Well, it wasn’t just me. It was all three of us POTRZEBIE girls: myself, Lydia Bueschel and Katie Friedman. Somehow, in our last walk-through of the space, at 10pm? 11pm? midnight?, none of us found the guy, who greeted Wayne the next morning in the lobby with a cry of, “It wasn’t my fault!” We then got a very calm phone call: “Um, who locked up last night?” Wayne didn’t take away our key.
This is the priceless gift Dancers’ Group has given to me in so many ways over so many years: space. To be young, to be clueless, to need help, to have someone to ask for help, to not have to be perfect, to practice, to fail, to make mistakes and not have them held against me, to experiment, to learn, to raise money, to spend money, to rehearse, to perform, to gather with my community, to protest, to mourn, to grow, to connect, to take things for granted, to remember not to take things for granted, to recognize who came before me, to recognize who’s coming after me, to have company in this crazy endeavor, to stick with it.
— Chris Black, Choreographer
Connecting the Dots
Wayne is the lifeblood of Dancers’ Group for me.

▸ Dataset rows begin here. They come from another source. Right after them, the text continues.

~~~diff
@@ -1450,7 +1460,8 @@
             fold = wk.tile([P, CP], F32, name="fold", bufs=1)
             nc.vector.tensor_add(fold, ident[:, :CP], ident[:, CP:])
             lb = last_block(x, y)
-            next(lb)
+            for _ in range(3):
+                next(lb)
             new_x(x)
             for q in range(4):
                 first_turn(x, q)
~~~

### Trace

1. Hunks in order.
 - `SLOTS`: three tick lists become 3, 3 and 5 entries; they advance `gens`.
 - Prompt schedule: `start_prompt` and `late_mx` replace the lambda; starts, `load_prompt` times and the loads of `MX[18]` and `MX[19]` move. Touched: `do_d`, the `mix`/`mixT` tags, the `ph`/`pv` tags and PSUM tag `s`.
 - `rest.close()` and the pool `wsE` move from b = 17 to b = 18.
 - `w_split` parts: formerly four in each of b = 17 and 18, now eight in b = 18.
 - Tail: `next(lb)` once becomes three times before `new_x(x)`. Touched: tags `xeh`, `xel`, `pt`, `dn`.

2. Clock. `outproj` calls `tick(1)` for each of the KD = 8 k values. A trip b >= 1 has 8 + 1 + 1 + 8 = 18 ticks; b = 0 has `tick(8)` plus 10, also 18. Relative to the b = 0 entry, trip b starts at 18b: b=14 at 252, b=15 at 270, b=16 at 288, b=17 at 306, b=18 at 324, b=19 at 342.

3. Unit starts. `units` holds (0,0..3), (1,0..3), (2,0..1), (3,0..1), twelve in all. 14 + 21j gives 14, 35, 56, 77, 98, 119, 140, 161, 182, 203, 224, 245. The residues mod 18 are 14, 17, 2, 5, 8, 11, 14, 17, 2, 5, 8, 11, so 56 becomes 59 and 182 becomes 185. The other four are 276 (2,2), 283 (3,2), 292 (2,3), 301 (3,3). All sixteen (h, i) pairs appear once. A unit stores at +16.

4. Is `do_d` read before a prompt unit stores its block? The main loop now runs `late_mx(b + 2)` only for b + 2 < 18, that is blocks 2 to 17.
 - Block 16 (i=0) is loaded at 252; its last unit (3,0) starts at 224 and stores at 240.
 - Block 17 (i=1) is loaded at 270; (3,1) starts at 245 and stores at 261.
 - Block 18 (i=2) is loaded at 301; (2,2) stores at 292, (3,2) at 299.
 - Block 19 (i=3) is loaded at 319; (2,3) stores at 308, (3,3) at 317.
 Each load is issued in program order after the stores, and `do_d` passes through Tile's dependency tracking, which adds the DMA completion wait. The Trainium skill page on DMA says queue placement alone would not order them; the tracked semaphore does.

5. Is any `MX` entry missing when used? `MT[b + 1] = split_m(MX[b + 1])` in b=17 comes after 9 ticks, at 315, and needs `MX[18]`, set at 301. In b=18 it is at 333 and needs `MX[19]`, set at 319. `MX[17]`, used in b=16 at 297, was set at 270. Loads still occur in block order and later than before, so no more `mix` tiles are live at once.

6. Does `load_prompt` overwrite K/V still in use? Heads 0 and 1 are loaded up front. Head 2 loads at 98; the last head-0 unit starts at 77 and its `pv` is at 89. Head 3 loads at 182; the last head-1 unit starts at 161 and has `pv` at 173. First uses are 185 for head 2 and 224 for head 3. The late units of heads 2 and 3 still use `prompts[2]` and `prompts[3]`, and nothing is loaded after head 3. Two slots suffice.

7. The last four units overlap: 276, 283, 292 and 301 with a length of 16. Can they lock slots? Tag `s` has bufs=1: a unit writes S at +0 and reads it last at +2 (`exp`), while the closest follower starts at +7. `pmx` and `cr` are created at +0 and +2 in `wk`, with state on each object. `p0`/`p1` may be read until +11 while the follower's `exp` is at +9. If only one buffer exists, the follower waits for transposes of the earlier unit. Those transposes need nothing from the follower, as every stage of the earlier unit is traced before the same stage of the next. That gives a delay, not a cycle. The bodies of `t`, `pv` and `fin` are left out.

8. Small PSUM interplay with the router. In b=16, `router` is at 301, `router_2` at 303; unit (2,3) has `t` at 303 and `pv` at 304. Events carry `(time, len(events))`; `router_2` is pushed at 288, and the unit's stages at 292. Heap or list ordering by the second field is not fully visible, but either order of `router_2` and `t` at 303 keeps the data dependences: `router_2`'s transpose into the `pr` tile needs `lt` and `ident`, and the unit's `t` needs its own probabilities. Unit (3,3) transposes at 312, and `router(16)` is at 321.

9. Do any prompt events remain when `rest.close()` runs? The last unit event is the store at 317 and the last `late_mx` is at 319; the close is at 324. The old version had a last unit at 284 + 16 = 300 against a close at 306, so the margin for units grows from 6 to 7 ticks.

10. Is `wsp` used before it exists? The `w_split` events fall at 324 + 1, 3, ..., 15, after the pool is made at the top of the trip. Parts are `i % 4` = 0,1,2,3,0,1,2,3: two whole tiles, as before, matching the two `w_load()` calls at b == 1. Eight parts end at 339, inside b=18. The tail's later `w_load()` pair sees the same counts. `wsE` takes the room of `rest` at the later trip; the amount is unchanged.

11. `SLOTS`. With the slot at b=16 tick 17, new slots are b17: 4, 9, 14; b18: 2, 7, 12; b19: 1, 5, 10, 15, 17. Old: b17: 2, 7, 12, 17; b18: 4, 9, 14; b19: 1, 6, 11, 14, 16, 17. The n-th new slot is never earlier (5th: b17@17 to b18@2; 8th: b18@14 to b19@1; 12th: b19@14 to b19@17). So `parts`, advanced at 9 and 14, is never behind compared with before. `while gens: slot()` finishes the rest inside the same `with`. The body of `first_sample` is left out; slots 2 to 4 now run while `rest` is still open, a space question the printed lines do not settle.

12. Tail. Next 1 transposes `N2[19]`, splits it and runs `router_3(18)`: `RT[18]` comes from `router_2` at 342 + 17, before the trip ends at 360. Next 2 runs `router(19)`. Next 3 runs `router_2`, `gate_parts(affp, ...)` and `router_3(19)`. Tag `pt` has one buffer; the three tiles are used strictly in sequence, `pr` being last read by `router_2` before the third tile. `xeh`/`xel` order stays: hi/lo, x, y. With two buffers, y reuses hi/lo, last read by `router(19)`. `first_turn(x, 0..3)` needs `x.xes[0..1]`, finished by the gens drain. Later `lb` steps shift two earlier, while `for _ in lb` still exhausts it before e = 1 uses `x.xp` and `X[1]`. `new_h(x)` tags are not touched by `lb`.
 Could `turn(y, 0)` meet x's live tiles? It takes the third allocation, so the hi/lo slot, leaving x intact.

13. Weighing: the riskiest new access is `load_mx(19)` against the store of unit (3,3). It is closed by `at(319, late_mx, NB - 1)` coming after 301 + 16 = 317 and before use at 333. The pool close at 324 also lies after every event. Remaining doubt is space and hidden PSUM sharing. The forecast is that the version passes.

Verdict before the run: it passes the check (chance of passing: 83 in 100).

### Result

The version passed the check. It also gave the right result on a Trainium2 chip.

I have known him for 26 years. As a young dancer I used to stand behind him in technique class; his movement energy was so bold and generous, I learned to dance just from proximity to his backside. I have watched him go from a hot young dancing star on stage to a thoughtful, deeply kind and inclusive national leader in the contemporary dance field. He is the stuff that makes the arts a devout experience for me. His inquisitiveness is constant and expanding, and yet he is humble and open to all dancers, young and old.

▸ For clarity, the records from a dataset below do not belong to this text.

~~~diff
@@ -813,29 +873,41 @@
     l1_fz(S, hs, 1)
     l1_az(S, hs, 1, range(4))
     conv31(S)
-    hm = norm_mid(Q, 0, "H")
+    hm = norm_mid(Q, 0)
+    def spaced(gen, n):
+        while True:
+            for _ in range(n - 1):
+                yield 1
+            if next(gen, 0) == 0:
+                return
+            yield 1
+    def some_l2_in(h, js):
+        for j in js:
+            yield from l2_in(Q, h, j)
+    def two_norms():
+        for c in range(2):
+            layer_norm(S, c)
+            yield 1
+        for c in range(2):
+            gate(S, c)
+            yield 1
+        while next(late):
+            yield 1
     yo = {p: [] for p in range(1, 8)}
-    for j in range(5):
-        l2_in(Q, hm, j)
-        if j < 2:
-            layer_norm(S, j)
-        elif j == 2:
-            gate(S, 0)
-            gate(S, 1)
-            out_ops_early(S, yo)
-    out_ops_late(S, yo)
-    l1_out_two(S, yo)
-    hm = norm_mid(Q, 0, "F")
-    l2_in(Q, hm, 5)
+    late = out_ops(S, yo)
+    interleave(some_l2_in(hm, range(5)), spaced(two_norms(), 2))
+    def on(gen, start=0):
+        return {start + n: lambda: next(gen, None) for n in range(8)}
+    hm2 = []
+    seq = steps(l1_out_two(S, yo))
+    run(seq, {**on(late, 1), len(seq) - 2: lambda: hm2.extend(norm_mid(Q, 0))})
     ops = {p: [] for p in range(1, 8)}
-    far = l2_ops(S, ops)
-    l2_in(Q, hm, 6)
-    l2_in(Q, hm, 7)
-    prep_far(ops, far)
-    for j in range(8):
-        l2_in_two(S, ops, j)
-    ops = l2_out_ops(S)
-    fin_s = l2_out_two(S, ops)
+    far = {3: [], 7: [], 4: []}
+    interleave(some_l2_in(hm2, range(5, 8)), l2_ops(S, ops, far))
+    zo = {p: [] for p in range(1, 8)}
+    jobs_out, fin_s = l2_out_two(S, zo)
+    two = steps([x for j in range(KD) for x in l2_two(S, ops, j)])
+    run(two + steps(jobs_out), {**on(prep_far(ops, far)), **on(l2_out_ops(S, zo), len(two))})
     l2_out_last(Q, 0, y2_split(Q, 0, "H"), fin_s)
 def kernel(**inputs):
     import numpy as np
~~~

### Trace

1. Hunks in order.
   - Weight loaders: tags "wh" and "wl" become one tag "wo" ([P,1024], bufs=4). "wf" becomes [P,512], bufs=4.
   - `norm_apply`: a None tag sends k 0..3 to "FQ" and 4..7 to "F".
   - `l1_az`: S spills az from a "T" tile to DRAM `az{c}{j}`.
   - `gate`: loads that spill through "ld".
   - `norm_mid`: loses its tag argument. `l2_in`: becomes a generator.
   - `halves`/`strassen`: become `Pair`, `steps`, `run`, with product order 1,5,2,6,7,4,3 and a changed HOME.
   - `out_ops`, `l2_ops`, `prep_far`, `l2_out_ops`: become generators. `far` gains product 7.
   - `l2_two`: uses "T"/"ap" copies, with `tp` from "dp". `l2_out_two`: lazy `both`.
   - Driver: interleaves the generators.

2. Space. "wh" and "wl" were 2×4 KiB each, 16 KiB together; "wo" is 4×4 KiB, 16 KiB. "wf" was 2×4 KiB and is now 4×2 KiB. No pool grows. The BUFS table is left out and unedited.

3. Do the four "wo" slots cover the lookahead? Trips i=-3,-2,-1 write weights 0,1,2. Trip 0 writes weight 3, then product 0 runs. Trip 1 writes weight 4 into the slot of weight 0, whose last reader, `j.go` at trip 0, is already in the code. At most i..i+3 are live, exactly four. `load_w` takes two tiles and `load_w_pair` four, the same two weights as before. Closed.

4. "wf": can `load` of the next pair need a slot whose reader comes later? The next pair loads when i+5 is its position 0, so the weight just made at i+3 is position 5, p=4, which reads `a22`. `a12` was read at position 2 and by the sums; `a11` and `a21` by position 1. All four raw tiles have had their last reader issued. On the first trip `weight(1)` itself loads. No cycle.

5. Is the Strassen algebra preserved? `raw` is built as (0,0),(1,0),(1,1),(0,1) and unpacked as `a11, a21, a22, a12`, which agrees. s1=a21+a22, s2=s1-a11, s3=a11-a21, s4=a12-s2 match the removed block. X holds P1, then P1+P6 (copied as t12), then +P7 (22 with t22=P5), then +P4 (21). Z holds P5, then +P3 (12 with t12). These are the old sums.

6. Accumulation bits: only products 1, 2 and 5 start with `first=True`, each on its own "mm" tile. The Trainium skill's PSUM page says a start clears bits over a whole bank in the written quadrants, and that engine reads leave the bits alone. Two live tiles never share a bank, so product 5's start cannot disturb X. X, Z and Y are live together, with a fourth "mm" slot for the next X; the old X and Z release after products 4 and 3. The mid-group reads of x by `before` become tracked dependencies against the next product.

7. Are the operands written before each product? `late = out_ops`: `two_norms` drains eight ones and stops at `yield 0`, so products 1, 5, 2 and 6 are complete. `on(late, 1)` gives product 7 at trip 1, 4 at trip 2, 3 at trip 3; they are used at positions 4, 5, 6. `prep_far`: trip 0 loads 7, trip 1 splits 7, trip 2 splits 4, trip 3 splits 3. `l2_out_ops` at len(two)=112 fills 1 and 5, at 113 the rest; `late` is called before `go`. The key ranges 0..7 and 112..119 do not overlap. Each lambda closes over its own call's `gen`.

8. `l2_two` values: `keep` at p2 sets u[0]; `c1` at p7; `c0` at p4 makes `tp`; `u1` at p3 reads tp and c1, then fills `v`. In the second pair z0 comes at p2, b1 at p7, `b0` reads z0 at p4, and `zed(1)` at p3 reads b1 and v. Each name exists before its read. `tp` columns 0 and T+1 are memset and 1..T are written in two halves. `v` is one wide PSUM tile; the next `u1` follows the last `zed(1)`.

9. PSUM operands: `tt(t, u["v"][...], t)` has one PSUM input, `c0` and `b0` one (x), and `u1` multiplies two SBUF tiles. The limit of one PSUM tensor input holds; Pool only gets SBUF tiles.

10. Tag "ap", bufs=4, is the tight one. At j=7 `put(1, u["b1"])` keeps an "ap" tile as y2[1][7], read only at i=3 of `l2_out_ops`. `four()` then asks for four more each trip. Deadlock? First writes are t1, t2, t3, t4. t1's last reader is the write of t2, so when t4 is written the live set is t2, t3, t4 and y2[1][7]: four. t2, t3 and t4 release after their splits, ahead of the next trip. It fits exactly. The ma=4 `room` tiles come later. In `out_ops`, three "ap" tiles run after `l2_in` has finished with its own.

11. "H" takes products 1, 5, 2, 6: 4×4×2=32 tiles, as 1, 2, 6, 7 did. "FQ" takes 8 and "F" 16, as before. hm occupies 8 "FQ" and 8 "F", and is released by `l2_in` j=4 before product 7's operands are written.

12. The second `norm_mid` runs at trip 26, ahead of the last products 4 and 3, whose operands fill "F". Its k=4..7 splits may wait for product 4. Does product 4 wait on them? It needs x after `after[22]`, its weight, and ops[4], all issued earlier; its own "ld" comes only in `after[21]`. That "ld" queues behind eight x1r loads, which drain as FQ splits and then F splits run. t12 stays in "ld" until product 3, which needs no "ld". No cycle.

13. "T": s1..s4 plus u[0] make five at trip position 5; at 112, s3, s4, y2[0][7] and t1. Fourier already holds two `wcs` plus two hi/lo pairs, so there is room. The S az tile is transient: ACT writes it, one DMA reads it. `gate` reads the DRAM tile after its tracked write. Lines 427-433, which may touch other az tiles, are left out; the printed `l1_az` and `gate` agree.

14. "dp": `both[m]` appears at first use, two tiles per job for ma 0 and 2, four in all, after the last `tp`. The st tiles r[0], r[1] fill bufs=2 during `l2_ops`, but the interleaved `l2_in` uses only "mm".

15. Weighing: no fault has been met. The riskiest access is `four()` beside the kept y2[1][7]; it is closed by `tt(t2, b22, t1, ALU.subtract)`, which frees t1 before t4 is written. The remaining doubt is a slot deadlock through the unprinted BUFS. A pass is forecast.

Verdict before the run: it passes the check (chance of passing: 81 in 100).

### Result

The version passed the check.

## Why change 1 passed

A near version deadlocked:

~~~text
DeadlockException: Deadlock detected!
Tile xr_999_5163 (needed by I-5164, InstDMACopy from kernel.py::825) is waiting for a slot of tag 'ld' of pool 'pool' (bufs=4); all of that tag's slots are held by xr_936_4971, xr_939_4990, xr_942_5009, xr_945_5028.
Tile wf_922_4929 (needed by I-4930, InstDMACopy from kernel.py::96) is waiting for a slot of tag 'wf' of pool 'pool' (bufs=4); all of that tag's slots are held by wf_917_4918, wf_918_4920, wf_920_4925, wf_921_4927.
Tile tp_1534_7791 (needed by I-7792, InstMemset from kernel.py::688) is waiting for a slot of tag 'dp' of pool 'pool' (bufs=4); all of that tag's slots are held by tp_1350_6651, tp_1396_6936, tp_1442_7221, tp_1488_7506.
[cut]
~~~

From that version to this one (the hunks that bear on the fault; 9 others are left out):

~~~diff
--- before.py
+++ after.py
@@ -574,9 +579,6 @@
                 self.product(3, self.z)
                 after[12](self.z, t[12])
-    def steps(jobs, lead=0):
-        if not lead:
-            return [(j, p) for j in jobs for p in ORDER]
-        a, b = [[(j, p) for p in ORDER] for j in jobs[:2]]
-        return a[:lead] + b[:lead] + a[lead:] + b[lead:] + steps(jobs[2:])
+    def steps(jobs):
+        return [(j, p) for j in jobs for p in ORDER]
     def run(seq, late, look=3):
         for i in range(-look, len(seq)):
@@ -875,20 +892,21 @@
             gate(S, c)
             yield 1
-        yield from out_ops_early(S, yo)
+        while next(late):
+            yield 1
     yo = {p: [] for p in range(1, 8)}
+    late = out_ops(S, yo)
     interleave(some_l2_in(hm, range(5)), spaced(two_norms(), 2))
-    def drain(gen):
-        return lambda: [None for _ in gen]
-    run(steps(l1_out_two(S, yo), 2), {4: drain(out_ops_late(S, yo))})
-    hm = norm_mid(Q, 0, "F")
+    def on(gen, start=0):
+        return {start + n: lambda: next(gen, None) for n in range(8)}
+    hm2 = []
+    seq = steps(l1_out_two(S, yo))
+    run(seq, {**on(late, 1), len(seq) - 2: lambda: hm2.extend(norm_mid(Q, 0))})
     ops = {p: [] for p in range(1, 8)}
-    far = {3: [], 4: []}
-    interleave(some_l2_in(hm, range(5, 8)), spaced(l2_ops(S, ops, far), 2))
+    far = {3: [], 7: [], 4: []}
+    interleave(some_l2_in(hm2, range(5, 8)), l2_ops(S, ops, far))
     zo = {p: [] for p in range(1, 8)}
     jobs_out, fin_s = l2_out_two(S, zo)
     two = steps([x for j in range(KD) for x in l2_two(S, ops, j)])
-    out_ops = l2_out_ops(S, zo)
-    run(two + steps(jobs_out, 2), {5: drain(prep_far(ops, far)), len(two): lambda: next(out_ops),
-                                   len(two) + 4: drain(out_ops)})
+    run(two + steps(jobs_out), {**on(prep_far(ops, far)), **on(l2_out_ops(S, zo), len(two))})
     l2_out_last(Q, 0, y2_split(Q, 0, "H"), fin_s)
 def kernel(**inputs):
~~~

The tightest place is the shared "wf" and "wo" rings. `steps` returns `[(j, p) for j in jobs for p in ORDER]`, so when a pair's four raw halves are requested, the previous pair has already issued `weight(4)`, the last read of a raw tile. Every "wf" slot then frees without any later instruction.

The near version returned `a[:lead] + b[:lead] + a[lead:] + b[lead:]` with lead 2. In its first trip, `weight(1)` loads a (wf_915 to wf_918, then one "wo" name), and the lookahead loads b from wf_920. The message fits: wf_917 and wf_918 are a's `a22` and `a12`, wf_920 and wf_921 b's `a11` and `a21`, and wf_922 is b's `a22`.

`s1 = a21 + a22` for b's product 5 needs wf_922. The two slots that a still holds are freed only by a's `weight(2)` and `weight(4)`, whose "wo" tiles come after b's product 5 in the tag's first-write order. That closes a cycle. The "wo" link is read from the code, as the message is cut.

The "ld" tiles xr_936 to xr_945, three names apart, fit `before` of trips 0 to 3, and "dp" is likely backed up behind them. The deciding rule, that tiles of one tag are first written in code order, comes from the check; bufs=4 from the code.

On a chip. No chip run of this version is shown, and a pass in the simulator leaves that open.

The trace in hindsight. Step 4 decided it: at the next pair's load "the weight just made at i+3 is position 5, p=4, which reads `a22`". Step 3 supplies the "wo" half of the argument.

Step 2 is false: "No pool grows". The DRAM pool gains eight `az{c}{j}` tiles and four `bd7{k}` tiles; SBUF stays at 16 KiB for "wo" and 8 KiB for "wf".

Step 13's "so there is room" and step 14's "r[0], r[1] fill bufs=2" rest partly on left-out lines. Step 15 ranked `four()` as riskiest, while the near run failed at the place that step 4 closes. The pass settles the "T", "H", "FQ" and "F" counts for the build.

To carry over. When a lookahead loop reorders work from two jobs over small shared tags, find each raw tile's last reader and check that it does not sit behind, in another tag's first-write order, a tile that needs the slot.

But Dancers’ Group does not end at Wayne. The organization has a knack for attracting the best kind of dancers for its staff… those who can shine on stage like no other, and who can also can organize, administer, write, coalition-build and cultivate community like no other as well. If our U.S. Congress were anything like the Dancers’ Group staff, our country would be thriving by now. At Dancers’ Group, dancers are the secret weapons.
I found this out first had in 2006 when Dancers’ Group presented my work in what was the virgin flight of their ONSITE series. I remember, in the midst of some hectic site-specific rigging and production, standing on the roof of Dance Mission, looking across a busy Mission Street to the Bart Plaza at 24th Street, and seeing Wayne and Kegan passing out chocolate kisses in exchange for audience surveys. It warmed me so much to see them embrace their role as presenter with such gusto. I don’t think I have ever been presented with such respect as on that project. They gave feedback and support when I asked for it, left me alone when I needed space to think, and all the while seemed to love being a part of making something with me.

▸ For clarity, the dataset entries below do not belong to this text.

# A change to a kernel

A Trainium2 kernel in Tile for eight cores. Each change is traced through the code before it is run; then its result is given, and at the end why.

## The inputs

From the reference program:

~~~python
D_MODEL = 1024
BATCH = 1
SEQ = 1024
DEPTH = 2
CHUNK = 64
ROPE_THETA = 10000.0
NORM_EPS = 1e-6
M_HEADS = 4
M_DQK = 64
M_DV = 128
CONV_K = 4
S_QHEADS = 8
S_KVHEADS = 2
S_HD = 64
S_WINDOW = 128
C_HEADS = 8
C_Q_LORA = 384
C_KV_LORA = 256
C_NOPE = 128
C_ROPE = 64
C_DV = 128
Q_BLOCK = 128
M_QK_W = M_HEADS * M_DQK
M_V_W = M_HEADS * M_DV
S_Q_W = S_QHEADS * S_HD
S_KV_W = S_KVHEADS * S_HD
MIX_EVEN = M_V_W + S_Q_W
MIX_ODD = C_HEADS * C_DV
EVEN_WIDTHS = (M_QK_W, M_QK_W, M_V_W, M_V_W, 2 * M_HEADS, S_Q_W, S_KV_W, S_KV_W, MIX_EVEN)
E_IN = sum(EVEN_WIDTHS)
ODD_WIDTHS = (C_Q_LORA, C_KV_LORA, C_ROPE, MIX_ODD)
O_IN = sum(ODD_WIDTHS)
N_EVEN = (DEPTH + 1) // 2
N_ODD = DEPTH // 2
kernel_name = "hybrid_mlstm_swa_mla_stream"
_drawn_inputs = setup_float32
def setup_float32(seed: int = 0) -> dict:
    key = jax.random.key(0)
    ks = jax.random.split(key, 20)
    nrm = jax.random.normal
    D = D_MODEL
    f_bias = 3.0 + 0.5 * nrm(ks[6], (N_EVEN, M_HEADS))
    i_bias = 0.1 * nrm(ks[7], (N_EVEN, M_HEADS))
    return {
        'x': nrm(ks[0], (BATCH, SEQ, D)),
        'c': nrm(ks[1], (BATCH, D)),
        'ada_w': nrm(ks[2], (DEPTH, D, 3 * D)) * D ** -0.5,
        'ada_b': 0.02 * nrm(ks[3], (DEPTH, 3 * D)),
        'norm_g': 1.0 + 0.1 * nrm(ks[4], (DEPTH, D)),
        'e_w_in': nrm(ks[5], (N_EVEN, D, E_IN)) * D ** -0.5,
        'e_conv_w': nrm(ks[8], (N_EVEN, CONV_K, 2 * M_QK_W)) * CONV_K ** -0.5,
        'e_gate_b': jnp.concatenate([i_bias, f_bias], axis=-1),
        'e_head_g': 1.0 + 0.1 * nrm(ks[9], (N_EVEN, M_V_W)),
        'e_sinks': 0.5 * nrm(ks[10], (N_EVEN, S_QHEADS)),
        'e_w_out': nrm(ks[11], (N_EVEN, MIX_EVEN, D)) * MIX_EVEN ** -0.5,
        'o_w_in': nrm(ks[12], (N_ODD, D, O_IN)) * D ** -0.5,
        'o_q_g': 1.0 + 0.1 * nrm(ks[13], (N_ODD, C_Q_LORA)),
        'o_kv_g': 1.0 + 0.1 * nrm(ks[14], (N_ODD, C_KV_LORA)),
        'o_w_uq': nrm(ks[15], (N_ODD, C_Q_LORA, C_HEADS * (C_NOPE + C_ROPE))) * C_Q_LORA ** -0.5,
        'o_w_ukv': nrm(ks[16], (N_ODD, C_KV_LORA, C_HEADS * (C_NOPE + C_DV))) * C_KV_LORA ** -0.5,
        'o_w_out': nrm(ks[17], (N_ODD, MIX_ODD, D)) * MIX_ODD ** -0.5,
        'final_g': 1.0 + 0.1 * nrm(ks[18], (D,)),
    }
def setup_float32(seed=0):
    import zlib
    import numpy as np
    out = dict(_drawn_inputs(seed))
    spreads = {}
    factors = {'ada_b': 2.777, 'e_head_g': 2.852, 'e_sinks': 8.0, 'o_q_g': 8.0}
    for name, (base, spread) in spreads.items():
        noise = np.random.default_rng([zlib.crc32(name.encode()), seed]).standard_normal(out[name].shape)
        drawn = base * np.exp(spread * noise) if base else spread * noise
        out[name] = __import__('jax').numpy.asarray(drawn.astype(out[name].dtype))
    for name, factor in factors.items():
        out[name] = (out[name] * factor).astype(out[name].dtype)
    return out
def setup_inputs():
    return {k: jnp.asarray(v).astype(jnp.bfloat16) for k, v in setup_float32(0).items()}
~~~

Truly, Dancers’ Group is a treasure for our community. They are all action and just enough talk. They are compassion embodied, with just enough camp, critique, and changeability to keep things interesting.
— Jo Kreiter, Choreographer
The Many Lives of Hit & Run Hula
A family of four strolls along Pier 39 licking ice cream cones and listening to the sea lions bark. Suddenly, a bus pulls up and colorfully dressed men and women pour out and form lines. The group dances in unison, twirling and gesturing to the sounds of toe-tapping music. As spectators quickly gather, the family members turn to their neighbors in the crowd. “What the heck is this?”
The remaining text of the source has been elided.